The next time I visited, she said that because they didn’t yet have any information about when their council would start food waste collections, it had been preying on her mind that every scrap in their bin went to landfill.
But they also felt ‘too old at our age’ (81 and 84) to start stirring compost.
Starting with the belief that you’re never too old to save the earth, I came up with a solution – Team Bokashi. It would work like this:
A Maze Bokashi Bin would fit neatly on their worktop, or under the sink, and they could scrape all their food waste into it.
By adding Bokashi spray or Bokashi bran to each input of food waste, natural beneficial microbes are introduced which accelerate the fermentation process. (Bokashi is Japanese for ‘fermented organic matter’).
Because the waste ferments anaerobically (without air), there are no flies or smells.
Once the bin is full, it is left sealed shut for two to three weeks while the contents are left to ferment. Then the contents would normally be added to a garden composter, where it acts as an accelerator, or buried in the garden to break down and become soil-building compost. But I don’t see my dad at 84 being keen to go round digging holes in his garden, so I said I would take the bin and add its contents to our own Green Johanna or Compost Tumbler and hand it back to them. Using two bins on rotation should do the job.
In a way, it’s our own version of what the ShareWaste app does – connecting people who would like to recycle their food scraps with other people who are already composting.

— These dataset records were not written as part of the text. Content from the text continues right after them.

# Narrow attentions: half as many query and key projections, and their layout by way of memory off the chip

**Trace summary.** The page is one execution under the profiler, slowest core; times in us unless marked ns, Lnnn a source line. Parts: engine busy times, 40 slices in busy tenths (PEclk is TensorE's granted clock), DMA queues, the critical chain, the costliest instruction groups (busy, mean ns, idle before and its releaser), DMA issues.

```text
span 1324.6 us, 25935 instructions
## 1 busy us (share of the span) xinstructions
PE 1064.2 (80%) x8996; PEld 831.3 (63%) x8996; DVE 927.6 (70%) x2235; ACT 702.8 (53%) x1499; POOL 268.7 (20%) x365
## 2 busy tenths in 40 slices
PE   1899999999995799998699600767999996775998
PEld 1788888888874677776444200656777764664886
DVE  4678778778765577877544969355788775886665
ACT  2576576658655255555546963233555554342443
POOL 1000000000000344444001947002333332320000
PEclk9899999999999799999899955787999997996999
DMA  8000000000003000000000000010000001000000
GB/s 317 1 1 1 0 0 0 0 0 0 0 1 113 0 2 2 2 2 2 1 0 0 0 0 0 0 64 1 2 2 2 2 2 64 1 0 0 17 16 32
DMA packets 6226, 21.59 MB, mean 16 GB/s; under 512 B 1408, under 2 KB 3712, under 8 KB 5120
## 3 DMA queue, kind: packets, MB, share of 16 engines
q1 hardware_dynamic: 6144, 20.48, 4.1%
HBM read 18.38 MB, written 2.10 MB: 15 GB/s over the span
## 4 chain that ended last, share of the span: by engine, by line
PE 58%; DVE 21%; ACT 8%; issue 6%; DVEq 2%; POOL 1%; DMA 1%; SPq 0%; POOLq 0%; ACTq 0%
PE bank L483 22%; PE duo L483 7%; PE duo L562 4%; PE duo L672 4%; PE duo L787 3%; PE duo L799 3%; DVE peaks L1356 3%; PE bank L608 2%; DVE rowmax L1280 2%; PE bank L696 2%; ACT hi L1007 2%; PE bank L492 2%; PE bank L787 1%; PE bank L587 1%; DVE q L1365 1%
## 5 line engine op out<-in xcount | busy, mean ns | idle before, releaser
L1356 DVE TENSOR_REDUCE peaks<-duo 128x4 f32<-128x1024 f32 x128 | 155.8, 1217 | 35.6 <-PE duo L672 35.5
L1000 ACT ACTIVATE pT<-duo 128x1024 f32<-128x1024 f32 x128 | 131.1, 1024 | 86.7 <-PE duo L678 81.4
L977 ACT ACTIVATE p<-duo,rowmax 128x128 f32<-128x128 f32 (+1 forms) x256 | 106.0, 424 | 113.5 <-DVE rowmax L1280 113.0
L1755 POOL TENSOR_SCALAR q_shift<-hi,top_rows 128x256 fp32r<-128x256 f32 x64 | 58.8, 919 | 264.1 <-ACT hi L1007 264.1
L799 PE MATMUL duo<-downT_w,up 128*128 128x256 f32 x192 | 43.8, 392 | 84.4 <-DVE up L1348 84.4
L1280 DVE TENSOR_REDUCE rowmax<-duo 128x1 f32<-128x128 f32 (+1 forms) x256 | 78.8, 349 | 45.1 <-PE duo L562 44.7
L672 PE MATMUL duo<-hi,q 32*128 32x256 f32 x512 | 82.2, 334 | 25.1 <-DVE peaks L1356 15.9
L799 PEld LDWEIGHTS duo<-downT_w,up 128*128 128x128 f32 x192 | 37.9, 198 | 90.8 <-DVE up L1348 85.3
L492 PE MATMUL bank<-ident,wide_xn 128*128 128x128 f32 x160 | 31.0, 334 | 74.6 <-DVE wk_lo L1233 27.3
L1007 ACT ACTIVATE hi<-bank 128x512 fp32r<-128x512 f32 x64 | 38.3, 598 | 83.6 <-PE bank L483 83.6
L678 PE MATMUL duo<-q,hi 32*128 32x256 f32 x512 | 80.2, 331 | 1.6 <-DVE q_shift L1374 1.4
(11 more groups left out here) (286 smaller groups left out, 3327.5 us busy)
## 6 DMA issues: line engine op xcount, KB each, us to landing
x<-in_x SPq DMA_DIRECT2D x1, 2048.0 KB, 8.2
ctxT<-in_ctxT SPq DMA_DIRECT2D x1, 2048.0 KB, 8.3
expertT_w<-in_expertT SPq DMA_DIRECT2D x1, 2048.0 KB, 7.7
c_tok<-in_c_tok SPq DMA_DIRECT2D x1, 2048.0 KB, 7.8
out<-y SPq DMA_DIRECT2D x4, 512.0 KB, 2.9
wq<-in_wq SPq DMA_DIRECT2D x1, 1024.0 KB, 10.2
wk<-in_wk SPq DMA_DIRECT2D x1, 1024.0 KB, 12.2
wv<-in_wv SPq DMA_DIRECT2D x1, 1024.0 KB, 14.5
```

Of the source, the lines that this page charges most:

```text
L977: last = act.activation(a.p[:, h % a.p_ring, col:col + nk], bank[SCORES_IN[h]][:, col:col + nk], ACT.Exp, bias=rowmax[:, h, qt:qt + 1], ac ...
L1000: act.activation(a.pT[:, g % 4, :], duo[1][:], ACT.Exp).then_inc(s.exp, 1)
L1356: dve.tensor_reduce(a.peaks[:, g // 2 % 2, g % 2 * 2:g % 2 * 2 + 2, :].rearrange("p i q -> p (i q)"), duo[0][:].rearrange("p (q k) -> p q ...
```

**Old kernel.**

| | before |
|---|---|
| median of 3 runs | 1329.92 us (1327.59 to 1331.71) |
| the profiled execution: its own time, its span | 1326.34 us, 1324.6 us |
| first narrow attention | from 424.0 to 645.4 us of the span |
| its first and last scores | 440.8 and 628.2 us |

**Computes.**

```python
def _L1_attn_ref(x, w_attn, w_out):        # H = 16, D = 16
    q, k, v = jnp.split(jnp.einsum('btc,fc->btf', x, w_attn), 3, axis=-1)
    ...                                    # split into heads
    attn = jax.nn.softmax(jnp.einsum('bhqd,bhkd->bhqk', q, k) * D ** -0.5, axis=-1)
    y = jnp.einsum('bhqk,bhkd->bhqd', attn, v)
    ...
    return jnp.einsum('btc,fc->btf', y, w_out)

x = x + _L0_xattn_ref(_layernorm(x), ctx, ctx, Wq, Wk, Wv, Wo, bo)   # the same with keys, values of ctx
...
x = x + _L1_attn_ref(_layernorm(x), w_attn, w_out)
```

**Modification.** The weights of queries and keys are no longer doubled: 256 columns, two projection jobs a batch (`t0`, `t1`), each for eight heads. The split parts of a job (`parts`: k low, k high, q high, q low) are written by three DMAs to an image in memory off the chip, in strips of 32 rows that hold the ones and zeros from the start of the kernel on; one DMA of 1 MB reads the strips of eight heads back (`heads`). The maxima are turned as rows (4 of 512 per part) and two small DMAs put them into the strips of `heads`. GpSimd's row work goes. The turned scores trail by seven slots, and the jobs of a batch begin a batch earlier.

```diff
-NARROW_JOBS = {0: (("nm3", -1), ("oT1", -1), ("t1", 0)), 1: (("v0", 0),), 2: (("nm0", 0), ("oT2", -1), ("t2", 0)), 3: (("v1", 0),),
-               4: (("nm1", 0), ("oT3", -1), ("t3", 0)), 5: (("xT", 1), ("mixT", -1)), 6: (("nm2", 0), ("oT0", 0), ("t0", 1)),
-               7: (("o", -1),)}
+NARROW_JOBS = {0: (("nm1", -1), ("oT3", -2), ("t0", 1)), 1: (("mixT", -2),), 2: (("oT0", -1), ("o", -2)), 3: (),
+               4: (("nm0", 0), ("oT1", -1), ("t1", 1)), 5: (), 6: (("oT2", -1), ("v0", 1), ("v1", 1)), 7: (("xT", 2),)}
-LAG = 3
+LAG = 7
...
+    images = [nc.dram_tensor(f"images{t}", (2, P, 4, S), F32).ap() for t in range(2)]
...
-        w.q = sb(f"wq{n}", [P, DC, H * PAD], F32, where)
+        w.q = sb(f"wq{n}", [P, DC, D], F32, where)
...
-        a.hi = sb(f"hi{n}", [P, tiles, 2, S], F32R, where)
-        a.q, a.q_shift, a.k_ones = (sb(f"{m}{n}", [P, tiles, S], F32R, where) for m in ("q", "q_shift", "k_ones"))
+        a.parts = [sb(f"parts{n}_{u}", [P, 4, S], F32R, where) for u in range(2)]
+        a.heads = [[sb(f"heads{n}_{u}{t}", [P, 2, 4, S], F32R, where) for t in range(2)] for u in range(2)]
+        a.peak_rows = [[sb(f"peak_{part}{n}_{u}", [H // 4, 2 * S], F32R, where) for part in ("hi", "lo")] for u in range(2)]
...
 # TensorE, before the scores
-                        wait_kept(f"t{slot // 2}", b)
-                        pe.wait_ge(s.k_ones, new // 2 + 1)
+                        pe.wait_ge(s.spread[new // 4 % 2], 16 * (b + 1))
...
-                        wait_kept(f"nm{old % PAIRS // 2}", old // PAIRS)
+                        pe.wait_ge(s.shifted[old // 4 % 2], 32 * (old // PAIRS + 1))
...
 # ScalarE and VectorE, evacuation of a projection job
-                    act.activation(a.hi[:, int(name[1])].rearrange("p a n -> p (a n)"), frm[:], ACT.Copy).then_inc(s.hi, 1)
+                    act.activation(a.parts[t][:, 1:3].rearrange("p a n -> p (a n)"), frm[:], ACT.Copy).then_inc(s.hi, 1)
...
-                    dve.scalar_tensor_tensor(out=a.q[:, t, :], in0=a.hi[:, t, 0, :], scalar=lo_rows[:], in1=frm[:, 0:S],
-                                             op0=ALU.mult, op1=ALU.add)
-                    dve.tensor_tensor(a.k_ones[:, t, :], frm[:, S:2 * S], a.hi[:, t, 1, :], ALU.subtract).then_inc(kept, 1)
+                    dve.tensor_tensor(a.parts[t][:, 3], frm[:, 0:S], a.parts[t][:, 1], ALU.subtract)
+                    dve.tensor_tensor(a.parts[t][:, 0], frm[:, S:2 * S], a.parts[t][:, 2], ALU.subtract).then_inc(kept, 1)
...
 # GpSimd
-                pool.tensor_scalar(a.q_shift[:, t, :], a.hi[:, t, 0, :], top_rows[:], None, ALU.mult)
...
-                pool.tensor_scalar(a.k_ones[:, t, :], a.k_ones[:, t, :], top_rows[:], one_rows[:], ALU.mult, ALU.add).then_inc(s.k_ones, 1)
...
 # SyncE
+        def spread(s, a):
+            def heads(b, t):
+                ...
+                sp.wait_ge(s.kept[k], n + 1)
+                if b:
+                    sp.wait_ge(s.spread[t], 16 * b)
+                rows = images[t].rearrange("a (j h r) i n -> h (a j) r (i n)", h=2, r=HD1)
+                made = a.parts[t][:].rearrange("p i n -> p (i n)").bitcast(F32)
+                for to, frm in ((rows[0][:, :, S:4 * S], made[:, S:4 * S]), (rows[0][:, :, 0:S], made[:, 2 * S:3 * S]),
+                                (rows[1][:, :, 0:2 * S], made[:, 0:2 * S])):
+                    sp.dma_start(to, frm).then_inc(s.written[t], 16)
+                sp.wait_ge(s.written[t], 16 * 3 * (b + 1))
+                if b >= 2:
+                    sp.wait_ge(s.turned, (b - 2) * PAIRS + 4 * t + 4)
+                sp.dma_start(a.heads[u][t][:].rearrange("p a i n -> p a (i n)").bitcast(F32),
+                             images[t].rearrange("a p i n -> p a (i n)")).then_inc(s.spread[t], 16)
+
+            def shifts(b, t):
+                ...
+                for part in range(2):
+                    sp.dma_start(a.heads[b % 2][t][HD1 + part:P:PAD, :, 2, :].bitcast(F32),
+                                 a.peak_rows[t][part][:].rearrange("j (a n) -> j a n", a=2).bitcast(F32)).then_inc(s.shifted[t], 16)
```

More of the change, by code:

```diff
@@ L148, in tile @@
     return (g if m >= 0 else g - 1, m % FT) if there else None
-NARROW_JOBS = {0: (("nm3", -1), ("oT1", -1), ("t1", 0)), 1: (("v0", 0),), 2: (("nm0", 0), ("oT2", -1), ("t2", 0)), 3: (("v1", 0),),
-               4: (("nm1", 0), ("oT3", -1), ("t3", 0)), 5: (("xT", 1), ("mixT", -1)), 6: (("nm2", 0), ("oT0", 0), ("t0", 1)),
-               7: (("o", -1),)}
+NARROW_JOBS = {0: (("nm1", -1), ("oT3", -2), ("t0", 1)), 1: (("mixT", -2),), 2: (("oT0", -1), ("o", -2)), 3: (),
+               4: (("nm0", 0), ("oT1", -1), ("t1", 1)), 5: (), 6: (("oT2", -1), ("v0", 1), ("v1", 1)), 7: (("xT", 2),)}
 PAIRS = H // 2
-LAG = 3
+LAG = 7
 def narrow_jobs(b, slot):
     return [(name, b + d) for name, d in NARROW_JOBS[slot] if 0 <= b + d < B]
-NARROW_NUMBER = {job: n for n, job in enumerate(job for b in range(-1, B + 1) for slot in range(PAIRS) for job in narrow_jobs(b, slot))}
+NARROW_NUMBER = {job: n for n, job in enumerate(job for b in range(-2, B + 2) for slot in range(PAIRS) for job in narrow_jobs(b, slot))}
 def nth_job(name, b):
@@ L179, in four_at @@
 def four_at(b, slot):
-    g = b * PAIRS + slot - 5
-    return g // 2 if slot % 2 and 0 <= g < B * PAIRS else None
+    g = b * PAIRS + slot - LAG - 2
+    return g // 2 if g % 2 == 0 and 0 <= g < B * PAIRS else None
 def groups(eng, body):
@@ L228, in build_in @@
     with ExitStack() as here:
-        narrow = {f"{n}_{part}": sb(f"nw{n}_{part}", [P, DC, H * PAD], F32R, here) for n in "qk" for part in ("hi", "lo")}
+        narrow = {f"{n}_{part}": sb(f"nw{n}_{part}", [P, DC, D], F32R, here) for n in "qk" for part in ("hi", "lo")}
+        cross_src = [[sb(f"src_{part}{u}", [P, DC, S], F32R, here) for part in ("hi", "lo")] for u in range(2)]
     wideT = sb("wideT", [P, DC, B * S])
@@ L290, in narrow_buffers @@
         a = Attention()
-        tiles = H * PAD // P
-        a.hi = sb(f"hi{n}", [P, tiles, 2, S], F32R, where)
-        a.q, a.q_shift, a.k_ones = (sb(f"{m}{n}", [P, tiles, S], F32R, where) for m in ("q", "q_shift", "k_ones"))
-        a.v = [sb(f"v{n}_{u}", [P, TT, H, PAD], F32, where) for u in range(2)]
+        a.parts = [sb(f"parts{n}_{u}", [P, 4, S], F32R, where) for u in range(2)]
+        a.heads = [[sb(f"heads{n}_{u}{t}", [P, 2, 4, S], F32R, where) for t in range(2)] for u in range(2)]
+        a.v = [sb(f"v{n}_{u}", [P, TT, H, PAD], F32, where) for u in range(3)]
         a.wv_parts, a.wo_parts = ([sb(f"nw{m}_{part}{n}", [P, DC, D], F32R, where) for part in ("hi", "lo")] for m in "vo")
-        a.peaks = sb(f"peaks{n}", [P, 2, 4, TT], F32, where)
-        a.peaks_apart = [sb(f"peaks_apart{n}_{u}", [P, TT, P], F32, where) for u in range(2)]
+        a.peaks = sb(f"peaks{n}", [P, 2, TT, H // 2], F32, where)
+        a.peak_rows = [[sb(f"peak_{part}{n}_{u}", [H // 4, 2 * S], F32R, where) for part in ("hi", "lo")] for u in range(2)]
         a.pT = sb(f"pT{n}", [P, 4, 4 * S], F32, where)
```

My dad came on board when I explained that the liquid you drain every few days from the tap at the bottom of the bin is a great organic drain cleaner that controls smells and prevents algae build-up. You can also dilute it for use as plant feed, but it looked like the plants would have to go hungry. My dad has always had a thing about blocked drains. I think it’s a man thing. Using the bokashi drain cleaner might save them a small fortune on whatever gunk he normally chucks down the plughole, and it wouldn’t be a bad thing for the water system too.
I gave them the Bokashi bin and left them to it. Would they become bokashi fans or might it be too much change too soon?
At first Mum argued that there was no space on the kitchen worktop (what with her soup maker, bread maker, food processor etc) for the bokashi bucket so it was given a home on the patio table outside. After a few weeks, however, she didrearrange her worktop space to accommodate the Bokashi bin and the sky didn’t fall in.
No blocked drains
Dad expressed disappointment that he wasn’t getting the promised Bokashi drain cleaner. I explained it was quite normal to go a week at first without liquid while the process got going. Then he forgot to check for a few days and ended up with half a jugful of the stuff. He was highly delighted. I could tell no drains were going to get the chance to get blocked around these parts.
My parents reported that after a few early instances of forgetting they had a new food waste bin, they quickly got the Bokashi habit. It was now unthinkable for them to throw food waste in the normal kitchen bin, as they had done for the past 80 years.
Bokashi convert
Mum is now a complete Bokashi convert. She says she feels ‘empowered’ by being useful.
‘We all have to do something about the climate crisis,’ she says, ‘and this isn’t a lot to ask, especially when you consider the upsides.’
All that remained was to take a photo using Mum as a model for this blog, showing ‘People in their eighties getting the Bokashi bug’.
But when I turned up to take her photo, Mum had just been out and was looking very elegantly groomed – and not a day over 60.
I was dismayed. ‘You’re going to ruin my photo, you don’t look old.’
‘Really?’ she said, delighted. ‘You’d better use your dad then.’